In this case i'd check on the output of Delay to see if we still needed to run the attrack operation the delay was waiting for. This can be done by perhaps checking a game state variable...

This wouldn't help if you cancel the attract screen and then start it again within the delay period. In that case the game state variable would be, say, reset but then set shortly thereafter. When the initial delay expires, because it has not been cancelled, it will go through, incorrectly.

Now for the other questions:

How should multiple sequential delays be handled?

For my use-case, it would be sufficient to cancel all queued delays that were initiated from that node.

For your Delay ID suggestion, how should multiple delay ids be handled? We don't currently have collections to store and process them.

In retrospect, it's not clear that this alternative suggestion is viable. Just being able to cancel all delays from the node is sufficient. I think the use-case for cancelling some delays but not others may be very rare and could probably be solved through other means.

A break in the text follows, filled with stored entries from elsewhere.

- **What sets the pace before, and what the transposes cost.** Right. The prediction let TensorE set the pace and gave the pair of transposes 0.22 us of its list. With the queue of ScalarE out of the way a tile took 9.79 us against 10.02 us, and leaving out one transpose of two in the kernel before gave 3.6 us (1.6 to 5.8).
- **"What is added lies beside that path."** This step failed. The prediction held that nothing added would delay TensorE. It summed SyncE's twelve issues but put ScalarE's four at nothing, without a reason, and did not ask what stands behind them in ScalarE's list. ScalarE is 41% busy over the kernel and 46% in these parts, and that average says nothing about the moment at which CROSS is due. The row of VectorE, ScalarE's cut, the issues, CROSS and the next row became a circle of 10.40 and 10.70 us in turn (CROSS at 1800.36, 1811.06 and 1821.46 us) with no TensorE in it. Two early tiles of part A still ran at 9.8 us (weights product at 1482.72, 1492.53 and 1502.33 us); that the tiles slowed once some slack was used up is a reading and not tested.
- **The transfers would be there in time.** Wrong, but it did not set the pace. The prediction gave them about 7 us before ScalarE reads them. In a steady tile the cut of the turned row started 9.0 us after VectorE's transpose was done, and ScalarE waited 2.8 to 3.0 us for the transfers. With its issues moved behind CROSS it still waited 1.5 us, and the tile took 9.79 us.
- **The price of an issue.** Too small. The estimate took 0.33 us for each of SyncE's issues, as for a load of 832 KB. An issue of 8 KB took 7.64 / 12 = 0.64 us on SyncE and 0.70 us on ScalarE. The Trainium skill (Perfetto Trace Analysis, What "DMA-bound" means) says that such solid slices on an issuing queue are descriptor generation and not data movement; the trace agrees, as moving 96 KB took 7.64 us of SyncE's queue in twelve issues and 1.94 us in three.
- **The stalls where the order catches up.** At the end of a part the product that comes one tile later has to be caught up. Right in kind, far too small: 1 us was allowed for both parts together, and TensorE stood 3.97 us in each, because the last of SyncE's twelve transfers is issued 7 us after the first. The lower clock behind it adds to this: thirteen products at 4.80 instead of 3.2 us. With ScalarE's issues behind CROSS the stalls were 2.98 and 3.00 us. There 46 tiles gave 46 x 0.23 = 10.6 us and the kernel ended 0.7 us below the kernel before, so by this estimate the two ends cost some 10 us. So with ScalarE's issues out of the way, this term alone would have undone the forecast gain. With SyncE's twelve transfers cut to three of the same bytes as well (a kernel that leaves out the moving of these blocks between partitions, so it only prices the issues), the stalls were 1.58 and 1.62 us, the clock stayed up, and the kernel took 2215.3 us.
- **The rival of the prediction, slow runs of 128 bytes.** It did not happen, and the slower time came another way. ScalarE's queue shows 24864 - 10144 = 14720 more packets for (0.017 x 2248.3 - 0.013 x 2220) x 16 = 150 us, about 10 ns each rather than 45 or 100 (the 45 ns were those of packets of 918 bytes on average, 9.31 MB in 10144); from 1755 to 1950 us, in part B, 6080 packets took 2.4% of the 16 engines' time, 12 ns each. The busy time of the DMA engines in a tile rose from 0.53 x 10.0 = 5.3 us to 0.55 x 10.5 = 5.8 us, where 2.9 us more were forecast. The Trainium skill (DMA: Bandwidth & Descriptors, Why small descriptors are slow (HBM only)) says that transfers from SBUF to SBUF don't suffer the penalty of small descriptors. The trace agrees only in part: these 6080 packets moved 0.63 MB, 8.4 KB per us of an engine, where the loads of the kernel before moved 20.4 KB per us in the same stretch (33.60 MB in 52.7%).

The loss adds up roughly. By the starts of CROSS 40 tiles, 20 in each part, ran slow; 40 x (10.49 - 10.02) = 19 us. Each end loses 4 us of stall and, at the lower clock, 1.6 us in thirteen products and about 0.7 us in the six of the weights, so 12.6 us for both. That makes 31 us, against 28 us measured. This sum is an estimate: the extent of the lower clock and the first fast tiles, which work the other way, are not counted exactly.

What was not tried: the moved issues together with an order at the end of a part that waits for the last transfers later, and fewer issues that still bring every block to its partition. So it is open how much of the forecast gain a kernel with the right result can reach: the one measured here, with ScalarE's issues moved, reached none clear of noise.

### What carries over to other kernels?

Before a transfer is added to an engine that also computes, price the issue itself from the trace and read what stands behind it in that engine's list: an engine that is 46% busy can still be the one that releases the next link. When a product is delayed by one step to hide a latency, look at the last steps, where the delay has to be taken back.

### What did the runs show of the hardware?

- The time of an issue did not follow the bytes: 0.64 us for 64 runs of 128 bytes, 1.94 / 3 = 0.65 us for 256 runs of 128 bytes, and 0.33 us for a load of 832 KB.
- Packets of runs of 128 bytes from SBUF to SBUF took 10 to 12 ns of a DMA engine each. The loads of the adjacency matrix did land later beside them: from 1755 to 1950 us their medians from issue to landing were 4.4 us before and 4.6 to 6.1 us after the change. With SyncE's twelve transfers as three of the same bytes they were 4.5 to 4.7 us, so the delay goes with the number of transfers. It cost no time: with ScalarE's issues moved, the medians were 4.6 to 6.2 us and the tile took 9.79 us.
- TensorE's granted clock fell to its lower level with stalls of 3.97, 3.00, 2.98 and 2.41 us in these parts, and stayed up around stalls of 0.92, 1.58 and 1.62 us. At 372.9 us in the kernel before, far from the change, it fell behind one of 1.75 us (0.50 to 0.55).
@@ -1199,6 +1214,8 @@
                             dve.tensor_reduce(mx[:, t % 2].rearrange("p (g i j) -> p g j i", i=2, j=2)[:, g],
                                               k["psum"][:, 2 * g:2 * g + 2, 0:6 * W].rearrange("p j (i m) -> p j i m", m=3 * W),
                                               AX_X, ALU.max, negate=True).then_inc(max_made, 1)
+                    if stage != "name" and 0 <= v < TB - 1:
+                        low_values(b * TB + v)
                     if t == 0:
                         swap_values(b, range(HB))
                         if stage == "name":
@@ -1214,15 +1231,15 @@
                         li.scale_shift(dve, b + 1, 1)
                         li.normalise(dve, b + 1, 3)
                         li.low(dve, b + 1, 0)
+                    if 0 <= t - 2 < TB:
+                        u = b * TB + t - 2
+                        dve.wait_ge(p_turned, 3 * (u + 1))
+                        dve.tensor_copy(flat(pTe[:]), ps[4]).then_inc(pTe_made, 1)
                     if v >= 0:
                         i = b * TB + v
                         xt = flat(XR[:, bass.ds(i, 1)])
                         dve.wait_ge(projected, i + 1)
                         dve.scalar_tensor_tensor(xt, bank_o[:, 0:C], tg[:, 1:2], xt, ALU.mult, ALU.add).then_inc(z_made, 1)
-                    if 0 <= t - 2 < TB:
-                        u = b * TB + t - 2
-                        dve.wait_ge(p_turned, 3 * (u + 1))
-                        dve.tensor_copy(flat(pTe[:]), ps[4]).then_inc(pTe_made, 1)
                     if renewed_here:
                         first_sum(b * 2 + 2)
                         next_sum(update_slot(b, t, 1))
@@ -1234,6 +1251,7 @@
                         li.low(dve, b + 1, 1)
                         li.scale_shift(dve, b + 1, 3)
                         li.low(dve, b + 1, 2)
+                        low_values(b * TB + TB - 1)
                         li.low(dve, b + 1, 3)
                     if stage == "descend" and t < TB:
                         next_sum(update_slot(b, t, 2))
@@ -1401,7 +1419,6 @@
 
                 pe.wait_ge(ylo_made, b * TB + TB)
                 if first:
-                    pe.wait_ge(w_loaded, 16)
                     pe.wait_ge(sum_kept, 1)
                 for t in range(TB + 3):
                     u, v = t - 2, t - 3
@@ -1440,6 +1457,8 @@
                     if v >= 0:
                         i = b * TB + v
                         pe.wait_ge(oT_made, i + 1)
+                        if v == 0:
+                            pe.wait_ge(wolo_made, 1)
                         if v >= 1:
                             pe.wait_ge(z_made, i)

RobertBaruch commented 3 years ago

Here's another mechanism for cancellable delays. The basic idea is to copy the slot for the logix of a template delay to a new slot, and then trigger it. On cancel, delete the slot. Sounds simple, but it is not, because now you have to specify to that slot where to go after the delay is done. And if that happens to be something that includes a cancellable delay, then it has to be something that is also copied. Thus:

Here's the cancellable delay template. It is triggered when the Start message is received, and cancelled when the CancelProcess message is received. The delay itself has to be passed in via dynvar. The reason we pass a slot in with the Start message is so that the logix knows "itself" so that it can be deleted when done or cancelled.

Photo1

Here's how we can start such a "process". Upon receipt of a StartProcess message with a slot containing the template of the "process" to start, we copy it to the "Processes" slot, then issue the Start message to it.

Photo2

When the "process" "exits" normally, it sends the ProcessReturn message with itself. This does a standard thing, reading the "return" message along with which slot should get that message (because that slot could be another process). Once that message is sent, the "process" is deleted.

Photo3

If the "process" is cancelled, though, we just delete it.

Photo4

Finally, here's how it looks like when we want to start up a cancellable delay. You have to write the return message and slot, and the delay, then "call" StartProcess.

Photo5

This is a LOT of work and is prone to getting things wrong because of all the manual steps involved.

In contrast, I hope that having a cancellable delay node would obviate the necessity of keeping track of cancellable "processes".

bentallea commented 3 years ago

A blueprint for this is available in Rubik's Public Folder.

Psychpsyo commented 3 years ago

The new 'Local Leaky Impulse Bucket' node has this feature built in and I'd imagine it'd work the same way for Delay nodes. (Cancelling all queued delays.) On the impulse bucket, this input is called Reset.